Art. 13 O Conselho Nacional de Gestão de Serviços Ambientais terá uma Secretaria Executiva, exercida pelo Ministério do Meio Ambiente, que criará uma estrutura administrativa adequada e compatível para a gestão do Programa Nacional de Pagamentos por Serviços Ambientais.
CAPÍTULO IV
DO FINANCIAMENTO E IMPLEMENTAÇÃO DO PROGRAMA
Art. 14 Os recursos necessários ao pagamento por serviços ambientais podem ser oriundos do orçamento da União, Estados, Distrito Federal e Municípios, ou captados de outras fontes internas ou externas, públicas ou privadas, inclusive de agências bilaterais e multilaterais de cooperação internacional, sob forma de doação.
§1° - As determinações estabelecidas nesta Lei que componham programas governamentais devem estar em consonância com as normas do Plano Plurianual (PPA) e da Lei de Diretrizes Orçamentárias (LDO) de cada exercício, para que possam ser alocados recursos necessários à sua execução na respectiva Lei Orçamentária Anual (LOA).

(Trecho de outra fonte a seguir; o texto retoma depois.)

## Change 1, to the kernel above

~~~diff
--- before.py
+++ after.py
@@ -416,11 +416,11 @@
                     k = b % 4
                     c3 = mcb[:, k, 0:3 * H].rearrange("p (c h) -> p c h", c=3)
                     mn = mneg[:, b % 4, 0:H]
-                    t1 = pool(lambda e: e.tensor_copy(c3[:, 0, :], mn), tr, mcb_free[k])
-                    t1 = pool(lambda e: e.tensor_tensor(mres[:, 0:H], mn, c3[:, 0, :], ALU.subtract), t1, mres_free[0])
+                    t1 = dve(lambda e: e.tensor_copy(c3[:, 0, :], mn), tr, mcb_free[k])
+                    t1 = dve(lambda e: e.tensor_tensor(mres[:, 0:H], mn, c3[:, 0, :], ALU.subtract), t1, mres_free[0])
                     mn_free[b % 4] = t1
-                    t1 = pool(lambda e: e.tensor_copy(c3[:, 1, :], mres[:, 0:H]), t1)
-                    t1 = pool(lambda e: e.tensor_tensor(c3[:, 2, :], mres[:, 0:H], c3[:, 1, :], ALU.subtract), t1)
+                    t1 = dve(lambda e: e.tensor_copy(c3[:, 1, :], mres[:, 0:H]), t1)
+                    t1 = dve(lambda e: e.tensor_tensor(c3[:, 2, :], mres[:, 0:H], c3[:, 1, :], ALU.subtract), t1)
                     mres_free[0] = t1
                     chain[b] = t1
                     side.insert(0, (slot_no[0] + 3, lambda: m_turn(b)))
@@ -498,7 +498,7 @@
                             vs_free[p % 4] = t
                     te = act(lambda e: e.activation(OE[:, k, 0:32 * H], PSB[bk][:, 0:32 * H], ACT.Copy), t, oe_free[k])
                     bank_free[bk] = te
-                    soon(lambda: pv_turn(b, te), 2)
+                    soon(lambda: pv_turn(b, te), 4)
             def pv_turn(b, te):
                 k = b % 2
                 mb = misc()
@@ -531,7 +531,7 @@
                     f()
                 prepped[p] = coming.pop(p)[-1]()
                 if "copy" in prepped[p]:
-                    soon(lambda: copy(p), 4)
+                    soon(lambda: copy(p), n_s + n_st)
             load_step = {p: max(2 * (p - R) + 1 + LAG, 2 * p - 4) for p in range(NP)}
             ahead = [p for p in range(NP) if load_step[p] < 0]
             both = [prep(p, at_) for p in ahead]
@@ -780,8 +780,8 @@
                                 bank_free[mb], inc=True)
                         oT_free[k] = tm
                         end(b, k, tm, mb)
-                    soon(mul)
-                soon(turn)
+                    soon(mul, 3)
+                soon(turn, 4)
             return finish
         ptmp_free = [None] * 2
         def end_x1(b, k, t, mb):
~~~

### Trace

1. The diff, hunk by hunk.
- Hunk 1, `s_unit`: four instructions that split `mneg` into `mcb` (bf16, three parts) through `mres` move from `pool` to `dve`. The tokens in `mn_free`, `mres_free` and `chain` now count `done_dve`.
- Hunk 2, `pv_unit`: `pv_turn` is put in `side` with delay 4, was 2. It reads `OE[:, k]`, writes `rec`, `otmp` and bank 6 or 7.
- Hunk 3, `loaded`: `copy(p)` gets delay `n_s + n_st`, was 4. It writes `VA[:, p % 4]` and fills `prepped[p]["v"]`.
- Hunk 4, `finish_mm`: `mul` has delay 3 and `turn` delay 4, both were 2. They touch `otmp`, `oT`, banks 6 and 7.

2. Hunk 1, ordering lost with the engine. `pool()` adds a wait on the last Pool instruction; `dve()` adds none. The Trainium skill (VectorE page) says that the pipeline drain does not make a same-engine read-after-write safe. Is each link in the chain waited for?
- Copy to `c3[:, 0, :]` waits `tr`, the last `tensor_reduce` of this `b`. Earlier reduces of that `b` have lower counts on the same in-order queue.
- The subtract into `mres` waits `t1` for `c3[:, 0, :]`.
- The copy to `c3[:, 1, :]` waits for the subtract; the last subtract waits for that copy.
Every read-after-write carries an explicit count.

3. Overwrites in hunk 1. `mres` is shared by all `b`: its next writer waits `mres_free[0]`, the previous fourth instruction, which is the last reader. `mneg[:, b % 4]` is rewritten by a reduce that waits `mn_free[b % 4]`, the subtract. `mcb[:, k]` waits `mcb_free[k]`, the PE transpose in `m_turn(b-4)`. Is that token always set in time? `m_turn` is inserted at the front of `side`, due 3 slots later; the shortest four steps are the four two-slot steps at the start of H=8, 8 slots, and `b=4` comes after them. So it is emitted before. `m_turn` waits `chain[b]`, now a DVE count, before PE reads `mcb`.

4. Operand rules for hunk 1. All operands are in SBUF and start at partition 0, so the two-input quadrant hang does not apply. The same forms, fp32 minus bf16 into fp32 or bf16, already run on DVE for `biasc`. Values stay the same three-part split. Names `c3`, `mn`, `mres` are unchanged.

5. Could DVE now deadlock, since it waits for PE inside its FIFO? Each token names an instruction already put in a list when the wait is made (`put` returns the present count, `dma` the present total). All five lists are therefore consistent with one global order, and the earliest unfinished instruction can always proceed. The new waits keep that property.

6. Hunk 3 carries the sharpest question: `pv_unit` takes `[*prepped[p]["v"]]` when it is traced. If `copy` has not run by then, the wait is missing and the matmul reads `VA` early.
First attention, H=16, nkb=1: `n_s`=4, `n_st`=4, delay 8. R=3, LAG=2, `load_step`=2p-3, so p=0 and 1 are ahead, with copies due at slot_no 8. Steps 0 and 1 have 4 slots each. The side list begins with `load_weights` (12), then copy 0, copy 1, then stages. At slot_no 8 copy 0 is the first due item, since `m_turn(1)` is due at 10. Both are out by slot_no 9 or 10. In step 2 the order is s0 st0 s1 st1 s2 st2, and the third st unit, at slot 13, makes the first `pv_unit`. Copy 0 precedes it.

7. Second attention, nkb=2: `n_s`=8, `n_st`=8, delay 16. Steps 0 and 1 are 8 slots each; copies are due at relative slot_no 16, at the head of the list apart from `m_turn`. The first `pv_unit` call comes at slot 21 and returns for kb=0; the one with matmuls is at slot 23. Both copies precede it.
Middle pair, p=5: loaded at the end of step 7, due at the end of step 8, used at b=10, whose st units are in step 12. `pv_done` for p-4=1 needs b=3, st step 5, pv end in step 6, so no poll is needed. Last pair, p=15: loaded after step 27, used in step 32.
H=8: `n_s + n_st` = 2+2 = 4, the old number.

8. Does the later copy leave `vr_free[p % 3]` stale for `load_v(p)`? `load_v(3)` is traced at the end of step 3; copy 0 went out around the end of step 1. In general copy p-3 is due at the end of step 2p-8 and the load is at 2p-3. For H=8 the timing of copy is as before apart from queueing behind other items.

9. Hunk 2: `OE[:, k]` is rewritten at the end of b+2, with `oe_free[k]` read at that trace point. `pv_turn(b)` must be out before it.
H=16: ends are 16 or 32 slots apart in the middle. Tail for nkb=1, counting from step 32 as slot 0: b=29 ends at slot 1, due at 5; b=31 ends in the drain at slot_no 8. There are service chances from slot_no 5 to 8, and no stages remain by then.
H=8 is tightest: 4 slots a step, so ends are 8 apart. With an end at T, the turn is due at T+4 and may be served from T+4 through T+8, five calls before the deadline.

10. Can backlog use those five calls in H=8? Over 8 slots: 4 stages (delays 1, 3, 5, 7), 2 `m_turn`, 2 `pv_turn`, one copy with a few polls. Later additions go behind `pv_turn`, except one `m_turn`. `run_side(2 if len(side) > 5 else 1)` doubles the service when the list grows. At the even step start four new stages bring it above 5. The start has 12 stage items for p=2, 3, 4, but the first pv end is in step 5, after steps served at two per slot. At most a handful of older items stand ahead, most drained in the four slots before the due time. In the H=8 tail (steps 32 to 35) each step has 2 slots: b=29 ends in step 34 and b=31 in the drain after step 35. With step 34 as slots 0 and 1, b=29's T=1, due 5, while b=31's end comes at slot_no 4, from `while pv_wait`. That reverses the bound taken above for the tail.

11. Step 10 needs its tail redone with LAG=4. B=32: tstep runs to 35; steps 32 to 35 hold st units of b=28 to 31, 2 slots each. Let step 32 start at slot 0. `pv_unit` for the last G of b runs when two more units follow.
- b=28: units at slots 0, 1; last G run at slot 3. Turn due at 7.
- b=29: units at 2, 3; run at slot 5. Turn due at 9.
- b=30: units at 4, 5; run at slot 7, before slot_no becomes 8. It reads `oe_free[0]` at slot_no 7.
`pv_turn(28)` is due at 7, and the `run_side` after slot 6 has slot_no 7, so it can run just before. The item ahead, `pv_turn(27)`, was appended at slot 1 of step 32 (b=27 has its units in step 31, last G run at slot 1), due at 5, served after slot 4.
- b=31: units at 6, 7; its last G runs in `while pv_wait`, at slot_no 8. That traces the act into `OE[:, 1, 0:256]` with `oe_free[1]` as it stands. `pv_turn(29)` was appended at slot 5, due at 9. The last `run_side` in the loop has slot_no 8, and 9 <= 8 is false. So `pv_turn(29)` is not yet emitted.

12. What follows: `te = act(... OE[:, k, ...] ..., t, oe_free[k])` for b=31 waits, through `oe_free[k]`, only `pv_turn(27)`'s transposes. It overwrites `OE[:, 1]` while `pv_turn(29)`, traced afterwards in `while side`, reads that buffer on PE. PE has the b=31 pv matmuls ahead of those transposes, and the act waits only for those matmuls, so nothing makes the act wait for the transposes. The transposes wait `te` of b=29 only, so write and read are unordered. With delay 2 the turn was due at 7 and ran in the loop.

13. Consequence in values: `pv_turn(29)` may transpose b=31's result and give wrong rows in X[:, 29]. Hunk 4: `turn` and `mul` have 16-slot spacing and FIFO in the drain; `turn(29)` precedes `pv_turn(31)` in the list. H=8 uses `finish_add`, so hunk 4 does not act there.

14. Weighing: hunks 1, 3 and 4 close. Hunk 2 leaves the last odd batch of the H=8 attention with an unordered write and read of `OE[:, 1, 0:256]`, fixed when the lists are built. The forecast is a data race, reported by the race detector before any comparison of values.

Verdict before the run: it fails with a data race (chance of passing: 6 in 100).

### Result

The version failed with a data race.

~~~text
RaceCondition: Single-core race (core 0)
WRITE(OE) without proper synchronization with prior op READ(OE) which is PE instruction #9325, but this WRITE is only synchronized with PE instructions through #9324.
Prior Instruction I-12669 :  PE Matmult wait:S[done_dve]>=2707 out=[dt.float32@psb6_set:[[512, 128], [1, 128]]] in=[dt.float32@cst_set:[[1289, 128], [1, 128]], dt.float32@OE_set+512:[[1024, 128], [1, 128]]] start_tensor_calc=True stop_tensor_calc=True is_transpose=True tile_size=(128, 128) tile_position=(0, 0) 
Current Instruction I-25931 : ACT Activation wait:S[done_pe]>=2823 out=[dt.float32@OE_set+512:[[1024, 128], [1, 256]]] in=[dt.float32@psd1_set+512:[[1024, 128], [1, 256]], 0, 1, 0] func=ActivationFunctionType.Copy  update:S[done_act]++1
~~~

§2° - A gestão dos recursos arrecadados para o PNPSA será feito pelo Ministério do Meio Ambiente, conforme regulamento.
Art. 15 Para a implementação do disposto nesta Lei, a União poderá firmar convênios com Estados, Distrito Federal, Municípios e entidades de direito público, bem como realizar parcerias com entidades qualificadas como organizações da sociedade civil de interesse público, nos termos da Lei nº 9.790, de 23 de março de 1999.
CAPÍTULO V
DAS DISPOSIÇÕES TRANSITÓRIAS
Art. 16 A regulamentação da presente Lei será feita pelo Poder Executivo e submetida à aprovação do Conselho Nacional de Gestão dos Serviços Ambientais, no prazo de 180 dias a partir da vigência desta Lei.
Art. 17 Esta Lei entrará em vigor na data de sua publicação.
Brasília, … de … de 2008, 187o da Independência e 120o da República.